Взявшись ладонями за абсолютно плоский живот, я медленно села на край кровати, смотря в одну точку и прокручивая в голове её последние слова.

Слова, которые я буду часто вспоминать даже спустя долгие годы.

Часть 24

Санкт-Петербург, 2013 год, март.

Наступила весна, но Питер этот факт упорно проигнорировал.

Грязно-серые кучи утрамбованного снега «украшали» каждый двор: утром — противная мелкая морось, вечером — снегопад, ночью — заморозки. Чертыхаясь, приходилось пробираться от подъезда к остановке чуть ли не ползком, поскальзываясь на каждом шагу.

Люди, по самые уши завернувшись в шарфы, с унылыми лицами вяло сновали по нечищеным тротуарам, мечтая наконец пробудиться от зимнего анабиоза. Уже хотелось скинуть с себя надоевший ворох одежды, расправив крылья навстречу весеннему солнышку.

— Хочешь, на следующие выходные съездим куда-нибудь за город, снимем домик с баней…

— Спрашиваешь? Конечно хочу! — радостно отозвалась я, уткнувшись лицом в обнаженную грудь Марата. Волоски щекотали нос: хотелось чихнуть и засмеяться одновременно.

Мы лежали накрывшись по пояс одеялом. Он почесывал мою обнаженную спину, лениво вырисовывая пальцами витиеватые узоры, так нежно, что хотелось мурчать от удовольствия.

После того как я узнала, что он женат, наши отношения стали другого формата, более открытыми, раскрепощенными и, как бы это парадоксально не звучало, — мы стали ближе. Его главный секрет был раскрыт, стена недосказанности рухнула. Теперь я знала, кто ему звонит, когда он, украдкой, краем глаза, смотрит на экран телефона, а потом, сбрасывая вызов, небрежно бросает аппарат в карман. Знала, где он пропадает в выходные и с кем проводит вечера, когда не был рядом со мной. Он был с ней.

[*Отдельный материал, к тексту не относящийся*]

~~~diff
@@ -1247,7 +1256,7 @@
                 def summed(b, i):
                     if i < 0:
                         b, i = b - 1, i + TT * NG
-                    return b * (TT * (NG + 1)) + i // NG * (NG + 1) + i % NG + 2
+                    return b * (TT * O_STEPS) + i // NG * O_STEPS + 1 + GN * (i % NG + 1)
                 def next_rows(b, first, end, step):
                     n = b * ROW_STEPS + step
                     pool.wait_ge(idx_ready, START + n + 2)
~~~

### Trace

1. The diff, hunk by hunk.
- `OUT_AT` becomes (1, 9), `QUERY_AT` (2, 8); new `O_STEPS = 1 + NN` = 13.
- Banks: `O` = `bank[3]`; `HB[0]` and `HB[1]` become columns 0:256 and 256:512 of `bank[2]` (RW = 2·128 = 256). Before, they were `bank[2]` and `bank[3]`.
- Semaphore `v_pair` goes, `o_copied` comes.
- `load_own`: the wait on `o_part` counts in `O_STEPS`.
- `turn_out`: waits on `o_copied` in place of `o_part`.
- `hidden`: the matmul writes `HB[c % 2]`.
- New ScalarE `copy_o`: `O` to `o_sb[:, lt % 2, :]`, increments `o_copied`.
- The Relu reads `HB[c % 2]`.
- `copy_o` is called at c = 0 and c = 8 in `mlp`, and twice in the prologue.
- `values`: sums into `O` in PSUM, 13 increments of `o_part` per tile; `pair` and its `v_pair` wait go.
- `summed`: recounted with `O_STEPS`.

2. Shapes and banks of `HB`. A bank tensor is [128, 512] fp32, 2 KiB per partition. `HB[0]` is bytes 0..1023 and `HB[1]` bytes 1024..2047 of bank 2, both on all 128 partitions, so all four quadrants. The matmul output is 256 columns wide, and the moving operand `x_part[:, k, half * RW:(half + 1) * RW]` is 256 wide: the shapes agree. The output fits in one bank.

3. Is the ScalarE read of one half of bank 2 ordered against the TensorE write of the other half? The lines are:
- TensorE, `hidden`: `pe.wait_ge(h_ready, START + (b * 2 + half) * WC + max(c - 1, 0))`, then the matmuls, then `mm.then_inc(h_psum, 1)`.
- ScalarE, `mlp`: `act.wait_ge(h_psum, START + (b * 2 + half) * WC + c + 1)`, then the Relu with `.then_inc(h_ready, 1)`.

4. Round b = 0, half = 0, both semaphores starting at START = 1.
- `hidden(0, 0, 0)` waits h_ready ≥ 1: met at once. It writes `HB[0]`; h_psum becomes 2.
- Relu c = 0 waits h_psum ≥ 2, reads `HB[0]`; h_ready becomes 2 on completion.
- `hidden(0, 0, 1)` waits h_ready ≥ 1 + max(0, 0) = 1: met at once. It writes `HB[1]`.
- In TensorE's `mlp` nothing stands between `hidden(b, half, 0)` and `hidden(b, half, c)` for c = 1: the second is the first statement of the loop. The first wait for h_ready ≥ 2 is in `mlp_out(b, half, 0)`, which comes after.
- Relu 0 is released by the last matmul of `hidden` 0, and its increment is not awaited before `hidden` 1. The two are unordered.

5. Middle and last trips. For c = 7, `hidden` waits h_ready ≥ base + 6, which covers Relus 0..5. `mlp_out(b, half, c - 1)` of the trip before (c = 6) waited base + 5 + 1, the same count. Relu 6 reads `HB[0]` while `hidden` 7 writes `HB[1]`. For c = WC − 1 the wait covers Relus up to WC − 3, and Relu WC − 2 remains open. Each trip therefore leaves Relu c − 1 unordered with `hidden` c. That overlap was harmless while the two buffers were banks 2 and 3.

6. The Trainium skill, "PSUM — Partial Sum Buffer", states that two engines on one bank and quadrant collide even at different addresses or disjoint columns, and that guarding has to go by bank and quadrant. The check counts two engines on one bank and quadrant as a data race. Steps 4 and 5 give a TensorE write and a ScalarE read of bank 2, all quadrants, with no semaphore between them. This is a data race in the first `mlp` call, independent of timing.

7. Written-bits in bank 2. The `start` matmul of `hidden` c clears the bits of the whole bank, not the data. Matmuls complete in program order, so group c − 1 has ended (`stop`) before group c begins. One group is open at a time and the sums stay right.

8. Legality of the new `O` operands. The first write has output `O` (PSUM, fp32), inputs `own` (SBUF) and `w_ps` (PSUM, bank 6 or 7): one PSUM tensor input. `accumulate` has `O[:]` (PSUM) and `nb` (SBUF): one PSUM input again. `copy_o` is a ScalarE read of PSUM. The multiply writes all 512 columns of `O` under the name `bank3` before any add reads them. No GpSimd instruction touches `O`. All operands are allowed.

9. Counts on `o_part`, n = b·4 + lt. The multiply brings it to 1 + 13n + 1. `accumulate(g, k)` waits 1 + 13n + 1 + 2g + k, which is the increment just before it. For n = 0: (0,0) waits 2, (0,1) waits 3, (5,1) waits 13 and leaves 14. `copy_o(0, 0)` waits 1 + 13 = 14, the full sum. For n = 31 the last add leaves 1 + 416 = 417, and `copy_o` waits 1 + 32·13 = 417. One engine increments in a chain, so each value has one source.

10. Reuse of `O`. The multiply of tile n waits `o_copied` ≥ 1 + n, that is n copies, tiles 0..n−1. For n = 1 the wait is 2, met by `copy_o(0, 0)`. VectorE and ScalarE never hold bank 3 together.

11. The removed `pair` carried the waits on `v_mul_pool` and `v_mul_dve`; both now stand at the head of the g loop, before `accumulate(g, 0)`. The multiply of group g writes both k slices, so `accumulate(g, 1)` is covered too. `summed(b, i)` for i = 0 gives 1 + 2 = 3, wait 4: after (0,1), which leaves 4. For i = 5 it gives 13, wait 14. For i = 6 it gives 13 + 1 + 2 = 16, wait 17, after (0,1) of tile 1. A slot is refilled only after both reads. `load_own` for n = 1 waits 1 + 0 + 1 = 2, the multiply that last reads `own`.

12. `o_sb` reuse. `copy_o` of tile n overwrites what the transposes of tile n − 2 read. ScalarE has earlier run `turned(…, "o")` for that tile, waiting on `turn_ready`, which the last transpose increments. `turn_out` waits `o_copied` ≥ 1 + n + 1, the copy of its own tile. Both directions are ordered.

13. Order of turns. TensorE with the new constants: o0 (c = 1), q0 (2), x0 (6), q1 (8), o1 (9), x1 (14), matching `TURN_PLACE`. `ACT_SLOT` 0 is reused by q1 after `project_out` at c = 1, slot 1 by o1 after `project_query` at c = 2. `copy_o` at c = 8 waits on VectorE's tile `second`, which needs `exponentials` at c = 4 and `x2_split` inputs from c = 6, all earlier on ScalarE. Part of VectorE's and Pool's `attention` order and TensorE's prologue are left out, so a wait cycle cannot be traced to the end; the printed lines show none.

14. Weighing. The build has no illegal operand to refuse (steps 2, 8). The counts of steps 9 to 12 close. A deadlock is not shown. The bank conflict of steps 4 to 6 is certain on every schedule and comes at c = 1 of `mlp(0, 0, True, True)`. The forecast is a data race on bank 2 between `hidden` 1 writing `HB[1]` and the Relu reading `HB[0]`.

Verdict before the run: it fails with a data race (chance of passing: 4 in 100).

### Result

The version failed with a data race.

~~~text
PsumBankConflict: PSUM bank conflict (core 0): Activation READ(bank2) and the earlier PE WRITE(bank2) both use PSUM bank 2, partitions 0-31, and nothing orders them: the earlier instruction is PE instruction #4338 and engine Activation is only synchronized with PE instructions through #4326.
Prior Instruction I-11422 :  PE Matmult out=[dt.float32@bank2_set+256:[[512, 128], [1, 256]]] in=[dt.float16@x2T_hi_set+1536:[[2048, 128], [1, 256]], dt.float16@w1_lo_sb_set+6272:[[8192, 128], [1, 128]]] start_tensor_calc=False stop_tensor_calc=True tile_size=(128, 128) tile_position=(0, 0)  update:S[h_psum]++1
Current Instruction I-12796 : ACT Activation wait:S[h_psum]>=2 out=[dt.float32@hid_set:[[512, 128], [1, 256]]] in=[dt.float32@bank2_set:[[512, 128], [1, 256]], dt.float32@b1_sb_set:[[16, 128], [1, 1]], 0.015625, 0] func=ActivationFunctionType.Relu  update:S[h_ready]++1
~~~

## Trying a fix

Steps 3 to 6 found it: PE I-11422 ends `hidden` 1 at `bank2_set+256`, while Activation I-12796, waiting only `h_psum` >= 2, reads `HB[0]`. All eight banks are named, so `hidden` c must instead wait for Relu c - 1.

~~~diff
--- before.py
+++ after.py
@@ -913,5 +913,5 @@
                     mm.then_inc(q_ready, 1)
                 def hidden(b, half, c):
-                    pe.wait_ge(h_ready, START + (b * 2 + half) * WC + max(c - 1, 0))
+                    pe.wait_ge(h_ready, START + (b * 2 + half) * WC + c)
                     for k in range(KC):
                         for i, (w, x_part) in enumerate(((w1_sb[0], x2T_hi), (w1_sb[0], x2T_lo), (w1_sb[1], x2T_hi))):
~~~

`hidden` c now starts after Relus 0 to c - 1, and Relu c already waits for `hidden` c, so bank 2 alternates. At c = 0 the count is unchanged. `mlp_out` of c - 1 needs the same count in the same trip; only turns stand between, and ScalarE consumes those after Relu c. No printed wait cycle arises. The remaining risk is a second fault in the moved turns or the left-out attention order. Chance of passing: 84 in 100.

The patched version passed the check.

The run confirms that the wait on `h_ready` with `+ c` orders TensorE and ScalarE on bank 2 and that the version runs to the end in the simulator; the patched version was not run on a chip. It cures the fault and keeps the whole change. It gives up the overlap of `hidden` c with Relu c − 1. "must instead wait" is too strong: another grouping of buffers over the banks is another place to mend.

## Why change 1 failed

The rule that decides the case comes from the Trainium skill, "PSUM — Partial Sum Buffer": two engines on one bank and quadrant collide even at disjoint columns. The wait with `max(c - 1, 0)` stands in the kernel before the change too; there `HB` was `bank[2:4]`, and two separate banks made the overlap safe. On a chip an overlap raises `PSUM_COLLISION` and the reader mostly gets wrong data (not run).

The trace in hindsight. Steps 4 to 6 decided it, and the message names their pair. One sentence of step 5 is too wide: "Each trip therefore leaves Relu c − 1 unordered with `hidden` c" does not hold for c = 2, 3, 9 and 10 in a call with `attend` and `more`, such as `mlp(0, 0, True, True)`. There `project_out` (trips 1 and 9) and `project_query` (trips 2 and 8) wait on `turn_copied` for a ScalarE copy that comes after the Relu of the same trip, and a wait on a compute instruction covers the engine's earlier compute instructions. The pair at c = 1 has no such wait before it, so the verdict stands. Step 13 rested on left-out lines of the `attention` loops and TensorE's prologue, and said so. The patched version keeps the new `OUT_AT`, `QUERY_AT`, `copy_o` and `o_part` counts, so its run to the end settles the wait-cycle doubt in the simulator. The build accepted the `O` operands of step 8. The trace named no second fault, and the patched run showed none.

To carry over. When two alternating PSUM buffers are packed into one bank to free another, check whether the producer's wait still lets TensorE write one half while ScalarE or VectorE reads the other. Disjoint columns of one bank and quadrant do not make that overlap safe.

Мне было больно представлять их вместе, больно думать о том, как он целует ее перед сном, как они занимаются любовью, а утром пьют вместе кофе под выпуск свежих новостей. Было настолько больно, что я запретила себе это представлять. Мне хотелось думать, что раз я её не видела, значит никакой жены просто не существует. Конечно, женское любопытство неоднократно подстрекало залезть в сеть и все разузнать о своей сопернице, но каждый раз я мысленно била себя по рукам, запрещая это делать. Ведь когда я её увижу, её до сих пор фантомный образ приобретет оболочку, оболочку красивую, в этом я была более чем уверена. Тягаться с реальной женщиной мне будет не под силу. Мне было стыдно перед самой собой, стыдно перед ней, перед Костей, за то, что сплю с женатым мужчиной, но я не просто с ним спала — я его любила. И в своих глазах это звучало как веское оправдание.

Я — любовница. Я сплю с женатым боссом, факт — который пришлось принять. Отказаться от него и наших отношений мне пока что не под силу. Я достойна презрения и порицания, но увы, любовь слепа.

— А… как мы поедем? То есть, ты сможешь провести выходные не дома? — я приподнялась на локте, пытаясь убрать с лица навязчиво спадающую непослушную прядь.

— А мне кто-то может запретить это сделать? — спросил он и любовно заправил волосы мне за ухо.

— Ты прекрасно знаешь о ком я, — градус настроения резко упал до ноля. — Я о той, о которой мы договорились не упоминать.

— А зачем упоминаешь, раз договорились?

— Я и не упоминала, а лишь просто спросила, сможешь ли ты уехать на выходные, — прядь снова выпала. Разозлившись, взяла со столика резинку и убрала волосы в хвост. — Извини, но я не хочу потом в последний момент услышать, что все отменяется, потому что у тебя появились другие планы. Ваши совместные планы. С женой, — добавила язвительно.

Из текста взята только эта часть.